Monday, June 6, 2011

Tables are better than plots (April Fools) and other reading


  • A several participant discussion of plots vs. tables begins with a 5 page piece by Andrew Gelman about why tables are better than plots, concluding with "I recommend using Excel, which has some really nice defaults as well as options such as those 3-D colored bar charts." April Fools! The remaining pieces knock down the straw man.
  • At Society for Research on Child Development this March, I asked NICHD head Alan Guttmacher for the current scope of the "child health and development" that his institute covers since some say that adolescence extends until 25 because the brain is not fully developed until then. He said that age 25 is a fine age to use as the end of child development. The National Campaign has issued areport on young adulthood describing this changing stage of life.
  • AP grading and what it's like to grade AP exams.
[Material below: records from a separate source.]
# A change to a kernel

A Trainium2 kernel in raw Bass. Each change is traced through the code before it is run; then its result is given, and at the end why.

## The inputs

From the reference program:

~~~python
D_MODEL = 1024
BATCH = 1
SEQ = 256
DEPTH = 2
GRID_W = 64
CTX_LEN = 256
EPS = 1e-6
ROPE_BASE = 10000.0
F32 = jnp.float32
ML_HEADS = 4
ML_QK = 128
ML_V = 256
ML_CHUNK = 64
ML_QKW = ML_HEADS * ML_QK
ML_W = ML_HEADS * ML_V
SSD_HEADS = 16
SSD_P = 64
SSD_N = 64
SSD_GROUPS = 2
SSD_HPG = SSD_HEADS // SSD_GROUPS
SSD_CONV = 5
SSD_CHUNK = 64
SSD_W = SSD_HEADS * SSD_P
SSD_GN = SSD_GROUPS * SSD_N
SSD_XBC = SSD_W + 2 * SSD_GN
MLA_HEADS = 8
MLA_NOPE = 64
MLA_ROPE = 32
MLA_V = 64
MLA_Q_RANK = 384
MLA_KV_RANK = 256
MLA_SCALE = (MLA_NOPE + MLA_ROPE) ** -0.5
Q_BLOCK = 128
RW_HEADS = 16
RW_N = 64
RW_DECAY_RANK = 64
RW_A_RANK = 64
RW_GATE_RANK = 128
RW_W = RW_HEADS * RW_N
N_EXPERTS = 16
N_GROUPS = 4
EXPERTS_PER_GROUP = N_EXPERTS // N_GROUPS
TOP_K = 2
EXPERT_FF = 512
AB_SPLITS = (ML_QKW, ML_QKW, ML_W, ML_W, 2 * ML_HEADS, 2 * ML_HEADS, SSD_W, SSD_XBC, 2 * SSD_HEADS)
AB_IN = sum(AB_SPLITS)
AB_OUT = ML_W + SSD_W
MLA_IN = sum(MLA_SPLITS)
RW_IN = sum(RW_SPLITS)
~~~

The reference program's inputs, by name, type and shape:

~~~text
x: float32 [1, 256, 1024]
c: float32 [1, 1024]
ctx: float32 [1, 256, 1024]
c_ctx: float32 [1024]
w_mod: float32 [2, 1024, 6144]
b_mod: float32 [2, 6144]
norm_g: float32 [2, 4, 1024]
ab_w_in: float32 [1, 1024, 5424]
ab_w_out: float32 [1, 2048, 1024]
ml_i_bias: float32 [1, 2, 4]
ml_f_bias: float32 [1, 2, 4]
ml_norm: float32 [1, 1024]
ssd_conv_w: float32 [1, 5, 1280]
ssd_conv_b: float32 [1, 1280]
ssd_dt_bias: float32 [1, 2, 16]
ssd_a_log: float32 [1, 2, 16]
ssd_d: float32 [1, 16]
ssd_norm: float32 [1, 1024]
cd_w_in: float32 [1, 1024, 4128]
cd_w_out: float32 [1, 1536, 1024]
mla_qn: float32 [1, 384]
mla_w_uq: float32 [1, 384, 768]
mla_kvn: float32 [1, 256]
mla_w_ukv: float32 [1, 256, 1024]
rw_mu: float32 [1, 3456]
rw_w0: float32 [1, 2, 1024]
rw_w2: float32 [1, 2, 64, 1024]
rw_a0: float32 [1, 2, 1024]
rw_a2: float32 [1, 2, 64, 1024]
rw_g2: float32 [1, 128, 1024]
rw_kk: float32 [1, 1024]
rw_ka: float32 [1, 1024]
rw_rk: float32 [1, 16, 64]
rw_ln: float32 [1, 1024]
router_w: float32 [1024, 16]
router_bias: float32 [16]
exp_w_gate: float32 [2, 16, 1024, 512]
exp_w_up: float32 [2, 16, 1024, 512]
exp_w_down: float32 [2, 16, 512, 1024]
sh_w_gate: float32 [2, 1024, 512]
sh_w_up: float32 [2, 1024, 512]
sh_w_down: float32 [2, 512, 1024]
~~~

I was surprised that 85-90% of these history exams were written by 9th and 10th graders.
  • Humor in romantic relationships: women have more romantic interest in online dating profiles that are funny (in their opinion) than not funny. No difference for men's assessment of women. Practical implications aside (Do any men like me for my sense of humor?), this study is a great example of how gender could be used as a counterfactual, even though they didn't use it here. Now that people are frequently represented not just by resumes (as in studies of racial discrimination in choosing interview candidates) but by electronic profiles on facebook or dating sites, we can alter gender or other immutable characteristics on the electronic profiles and infer causal effects.
  • Seating location and voting behavior on FDA advisory committees: those who speak later may have less influence on the vote, perhaps attributable to seating location.